Benzedeiros e rezadeiras seguem mantendo viva, em Manaus, uma tradição de cura que resiste ao tempo. Essas práticas, que atravessam gerações, continuam presentes no cotidiano de muitos amazonenses, baseadas na fé, no uso de plantas medicinais e em saberes populares transmitidos dentro das famílias.
“Eu tive meus dois filhos quando eu era criança e rezava e eu via que eles melhoravam”, relembra uma moradora.
Um dos representantes dessa tradição é Arcírio Negreiros, conhecido como Siroca. Ele afirma que seu trabalho envolve diferentes técnicas e práticas espirituais. “Trabalho de puxação, trabalho de tirar porcaria do corpo da pessoa, fechação de corpo, puxo barriga, costuro rasgadura, desvinte duro, benzo, dor de cabeça, quebranto, vento caído, tudo isso eu faço”, explica.
Na capital amazonense, esse tipo de cuidado segue sendo transmitido de geração em geração, mantendo um conhecimento que faz parte da identidade cultural da região.

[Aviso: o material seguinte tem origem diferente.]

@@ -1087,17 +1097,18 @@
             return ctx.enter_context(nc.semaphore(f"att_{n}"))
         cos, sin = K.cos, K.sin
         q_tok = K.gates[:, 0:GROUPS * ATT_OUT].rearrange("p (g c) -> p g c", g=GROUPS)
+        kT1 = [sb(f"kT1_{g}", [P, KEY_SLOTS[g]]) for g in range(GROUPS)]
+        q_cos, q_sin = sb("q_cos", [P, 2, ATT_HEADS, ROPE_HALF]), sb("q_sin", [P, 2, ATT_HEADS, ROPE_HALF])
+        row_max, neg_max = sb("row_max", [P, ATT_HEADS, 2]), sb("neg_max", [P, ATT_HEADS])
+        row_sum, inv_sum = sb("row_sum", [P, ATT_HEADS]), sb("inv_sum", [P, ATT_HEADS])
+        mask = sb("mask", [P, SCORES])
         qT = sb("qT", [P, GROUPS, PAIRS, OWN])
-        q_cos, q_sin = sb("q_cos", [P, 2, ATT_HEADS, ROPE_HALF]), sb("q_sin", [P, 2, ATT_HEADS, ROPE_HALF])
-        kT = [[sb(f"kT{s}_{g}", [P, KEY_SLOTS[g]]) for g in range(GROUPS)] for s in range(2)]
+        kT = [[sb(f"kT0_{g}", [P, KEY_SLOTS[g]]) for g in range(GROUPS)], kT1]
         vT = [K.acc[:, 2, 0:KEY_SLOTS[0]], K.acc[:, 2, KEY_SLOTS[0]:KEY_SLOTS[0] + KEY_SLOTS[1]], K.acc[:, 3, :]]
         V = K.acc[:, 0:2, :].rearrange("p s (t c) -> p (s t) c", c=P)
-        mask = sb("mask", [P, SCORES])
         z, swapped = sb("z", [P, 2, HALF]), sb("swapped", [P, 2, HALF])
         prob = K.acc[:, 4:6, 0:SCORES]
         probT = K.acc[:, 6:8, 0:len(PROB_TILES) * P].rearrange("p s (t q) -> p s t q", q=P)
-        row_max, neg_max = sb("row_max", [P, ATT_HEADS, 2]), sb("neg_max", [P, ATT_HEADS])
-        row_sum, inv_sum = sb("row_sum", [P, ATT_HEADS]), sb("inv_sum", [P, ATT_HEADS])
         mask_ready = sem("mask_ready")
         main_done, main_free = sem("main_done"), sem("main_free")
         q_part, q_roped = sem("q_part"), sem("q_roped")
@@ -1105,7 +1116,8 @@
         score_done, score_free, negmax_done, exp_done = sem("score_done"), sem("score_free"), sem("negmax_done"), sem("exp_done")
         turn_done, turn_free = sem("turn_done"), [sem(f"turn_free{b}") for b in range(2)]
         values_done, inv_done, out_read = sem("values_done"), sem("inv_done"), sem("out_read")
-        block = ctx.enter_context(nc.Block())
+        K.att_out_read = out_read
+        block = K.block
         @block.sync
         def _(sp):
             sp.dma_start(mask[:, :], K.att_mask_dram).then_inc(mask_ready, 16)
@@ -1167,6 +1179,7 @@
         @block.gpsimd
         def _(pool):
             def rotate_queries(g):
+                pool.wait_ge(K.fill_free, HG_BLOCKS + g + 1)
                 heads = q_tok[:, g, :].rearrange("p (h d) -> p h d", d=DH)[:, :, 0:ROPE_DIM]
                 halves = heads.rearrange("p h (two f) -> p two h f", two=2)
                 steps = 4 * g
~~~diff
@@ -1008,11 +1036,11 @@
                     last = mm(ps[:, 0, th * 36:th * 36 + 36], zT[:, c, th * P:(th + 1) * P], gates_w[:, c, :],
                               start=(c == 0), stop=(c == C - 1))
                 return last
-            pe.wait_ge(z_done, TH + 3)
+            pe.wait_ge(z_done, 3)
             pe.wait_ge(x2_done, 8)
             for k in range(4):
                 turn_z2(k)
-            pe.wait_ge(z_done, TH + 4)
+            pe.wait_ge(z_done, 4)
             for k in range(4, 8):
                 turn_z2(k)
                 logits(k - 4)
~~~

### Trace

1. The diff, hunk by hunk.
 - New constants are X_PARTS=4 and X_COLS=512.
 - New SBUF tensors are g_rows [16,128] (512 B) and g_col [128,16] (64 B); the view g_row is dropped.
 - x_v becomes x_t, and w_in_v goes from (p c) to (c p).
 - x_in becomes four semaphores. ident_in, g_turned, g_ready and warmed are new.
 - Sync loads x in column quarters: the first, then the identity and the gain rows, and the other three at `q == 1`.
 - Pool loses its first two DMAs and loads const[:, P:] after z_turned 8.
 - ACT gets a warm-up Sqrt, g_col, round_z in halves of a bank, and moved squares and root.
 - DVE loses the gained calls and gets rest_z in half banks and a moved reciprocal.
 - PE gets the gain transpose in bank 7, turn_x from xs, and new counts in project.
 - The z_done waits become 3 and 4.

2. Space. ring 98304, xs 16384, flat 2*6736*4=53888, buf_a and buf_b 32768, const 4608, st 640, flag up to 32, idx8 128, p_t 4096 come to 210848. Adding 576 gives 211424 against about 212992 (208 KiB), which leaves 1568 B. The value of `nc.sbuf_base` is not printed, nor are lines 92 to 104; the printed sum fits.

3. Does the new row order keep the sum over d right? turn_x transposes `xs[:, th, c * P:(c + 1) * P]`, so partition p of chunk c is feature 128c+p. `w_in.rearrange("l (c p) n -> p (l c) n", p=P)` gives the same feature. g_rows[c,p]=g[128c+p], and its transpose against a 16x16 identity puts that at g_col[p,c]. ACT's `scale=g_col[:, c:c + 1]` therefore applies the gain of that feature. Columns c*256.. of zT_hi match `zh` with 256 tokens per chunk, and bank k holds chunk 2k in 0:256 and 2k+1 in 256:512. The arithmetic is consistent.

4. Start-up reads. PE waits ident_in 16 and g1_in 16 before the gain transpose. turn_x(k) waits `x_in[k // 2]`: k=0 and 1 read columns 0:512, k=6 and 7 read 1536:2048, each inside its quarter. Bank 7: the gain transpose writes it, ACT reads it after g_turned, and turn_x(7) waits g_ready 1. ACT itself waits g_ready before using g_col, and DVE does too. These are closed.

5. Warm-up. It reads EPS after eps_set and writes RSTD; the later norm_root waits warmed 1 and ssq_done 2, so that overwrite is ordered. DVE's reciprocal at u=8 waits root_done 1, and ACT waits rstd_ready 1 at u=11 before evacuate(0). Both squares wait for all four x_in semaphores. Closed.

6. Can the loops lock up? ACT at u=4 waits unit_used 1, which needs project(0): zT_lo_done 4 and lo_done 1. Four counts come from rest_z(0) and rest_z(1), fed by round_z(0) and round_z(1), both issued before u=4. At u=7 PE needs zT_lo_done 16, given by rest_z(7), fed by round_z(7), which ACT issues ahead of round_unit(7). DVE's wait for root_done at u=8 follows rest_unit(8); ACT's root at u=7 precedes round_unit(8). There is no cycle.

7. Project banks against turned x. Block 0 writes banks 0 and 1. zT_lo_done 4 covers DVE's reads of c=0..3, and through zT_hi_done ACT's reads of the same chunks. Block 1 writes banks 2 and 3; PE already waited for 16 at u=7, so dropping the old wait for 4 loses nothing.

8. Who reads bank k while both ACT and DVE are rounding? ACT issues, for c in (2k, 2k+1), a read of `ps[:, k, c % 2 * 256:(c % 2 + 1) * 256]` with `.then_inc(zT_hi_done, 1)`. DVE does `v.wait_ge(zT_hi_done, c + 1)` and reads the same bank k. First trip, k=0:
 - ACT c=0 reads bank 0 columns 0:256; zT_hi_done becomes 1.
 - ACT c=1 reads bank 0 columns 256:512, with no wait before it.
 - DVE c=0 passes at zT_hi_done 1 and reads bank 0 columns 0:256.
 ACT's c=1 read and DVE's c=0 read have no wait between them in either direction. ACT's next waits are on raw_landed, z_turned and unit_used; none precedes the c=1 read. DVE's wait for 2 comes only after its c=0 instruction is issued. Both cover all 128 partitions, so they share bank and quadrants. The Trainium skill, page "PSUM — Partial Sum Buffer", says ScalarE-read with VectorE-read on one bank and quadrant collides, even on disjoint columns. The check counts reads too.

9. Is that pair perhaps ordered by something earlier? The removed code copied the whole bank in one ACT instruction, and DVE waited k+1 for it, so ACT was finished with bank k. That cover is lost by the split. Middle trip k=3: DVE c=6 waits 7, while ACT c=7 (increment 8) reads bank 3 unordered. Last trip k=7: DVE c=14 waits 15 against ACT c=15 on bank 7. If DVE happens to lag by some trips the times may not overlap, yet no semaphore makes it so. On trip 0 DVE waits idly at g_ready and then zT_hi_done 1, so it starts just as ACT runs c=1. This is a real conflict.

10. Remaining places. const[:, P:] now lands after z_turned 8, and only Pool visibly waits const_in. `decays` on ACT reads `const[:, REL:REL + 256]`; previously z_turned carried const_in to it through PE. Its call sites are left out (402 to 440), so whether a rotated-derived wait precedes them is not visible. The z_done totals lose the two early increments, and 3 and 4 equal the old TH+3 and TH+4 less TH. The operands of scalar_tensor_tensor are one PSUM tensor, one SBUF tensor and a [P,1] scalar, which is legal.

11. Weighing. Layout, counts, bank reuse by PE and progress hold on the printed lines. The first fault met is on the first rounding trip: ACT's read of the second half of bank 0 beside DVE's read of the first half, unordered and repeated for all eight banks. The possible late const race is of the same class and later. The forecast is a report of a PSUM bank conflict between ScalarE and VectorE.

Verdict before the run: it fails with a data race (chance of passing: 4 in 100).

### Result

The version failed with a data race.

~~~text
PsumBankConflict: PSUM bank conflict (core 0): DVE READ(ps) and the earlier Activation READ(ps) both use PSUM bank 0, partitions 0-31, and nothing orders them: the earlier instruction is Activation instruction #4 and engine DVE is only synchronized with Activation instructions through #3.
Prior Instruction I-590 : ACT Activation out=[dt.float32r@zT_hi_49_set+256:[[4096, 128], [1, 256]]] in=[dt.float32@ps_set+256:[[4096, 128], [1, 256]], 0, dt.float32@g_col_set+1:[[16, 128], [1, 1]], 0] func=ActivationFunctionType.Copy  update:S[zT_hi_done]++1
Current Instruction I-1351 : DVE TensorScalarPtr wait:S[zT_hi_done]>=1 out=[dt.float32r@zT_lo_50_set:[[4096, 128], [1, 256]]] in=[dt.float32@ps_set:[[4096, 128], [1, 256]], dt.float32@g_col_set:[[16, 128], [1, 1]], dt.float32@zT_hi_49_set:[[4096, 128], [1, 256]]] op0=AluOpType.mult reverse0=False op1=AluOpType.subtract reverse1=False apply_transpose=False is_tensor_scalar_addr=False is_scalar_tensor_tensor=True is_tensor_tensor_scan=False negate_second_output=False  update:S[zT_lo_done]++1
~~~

Siroca conta que aprendeu ainda na infância, observando a própria mãe. “Quando eu deitava, eu acordava, a minha mãe entrava de novo fazendo a mesma coisa. Aí ela conseguia fazer uma cruz. Pronto. Aí no outro dia, na outra noite, eu já sabia orações pra dor de cabeça, pra amaldiçada, pra espinha”, relata.
Com o tempo, ele passou a dominar outras técnicas. “Já sabia pegar desvinte duro, já sabia costurar rasgadura. Eu aprendi a não falar baixo. Quando eu vou rezar nos pacientes, eu falo pra eles escutarem se é uma desvinte duro”, diz.
Para ele, é fundamental que o paciente participe do processo de cura. “Eu boto pra eles escutarem que o meu dom foi esse, o que eu fui ensinado foi assim. Não foi só pra mim, não. Eu quero que o paciente ouça também o que eu tô falando”, afirma.
Essas práticas têm origem em tempos anteriores à medicina moderna, quando o cuidado com a saúde estava ligado ao conhecimento popular e à observação da natureza. Em Manaus, esse saber permanece vivo em diferentes espaços da cidade.
No Mercado Adolpho Lisboa, por exemplo, a tradição se mantém por meio da venda de ervas medicinais e produtos naturais. O local reúne conhecimentos que têm origem na mistura de influências indígenas, africanas e europeias, formando o chamado saber amazônico.
“A fé em primeiro lugar. Primeiro aquele lá de cima, depois vem a cura através das ervas”, destaca a comerciante Ângela, que atua há mais de 50 anos no mercado.

Pesquisas acadêmicas também reforçam a importância dessas práticas. A professora Leina Regina Tavares estuda o tema e destaca a resistência desse conhecimento ao longo do tempo. “Eles carregam esse conhecimento, um conhecimento que foi invisibilizado com o apagamento cultural, mas ele está presente até hoje”, afirma.
Segundo ela, esse saber está diretamente ligado à identidade amazônica. “Porque a gente tem esse fio que nos conecta, isso que não deixa a gente fugir da nossa própria essência amazônica”, explica.
Para os praticantes, a fé é parte essencial do processo de cura. “Não quero que vocês tenham fé em mim, quero que vocês tenham fé em Deus, porque foi Ele que me deu esse dom”, afirma o benzedor.
Mesmo diante das transformações da sociedade, a tradição segue viva. “Isso para mim é muito gratificante, eu trabalhar com o dom que Deus me deu, eu tenho toda certeza que eu estou ajudando bastantes pessoas”, diz.
A crença também é vista como fundamental para os resultados. “Agora tem que ter fé, tem que crer, porque se tu não crer… não adianta rezar, orar, não adianta nada. Tu tem que crer, crer no Papai do Céu”, completa.
Enquanto houver quem cultive ervas, mantenha as rezas e valorize os ensinamentos dos mais antigos, o conhecimento dos benzedeiros e rezadeiras continuará resistindo ao tempo e fazendo parte da vida de muitos amazonenses.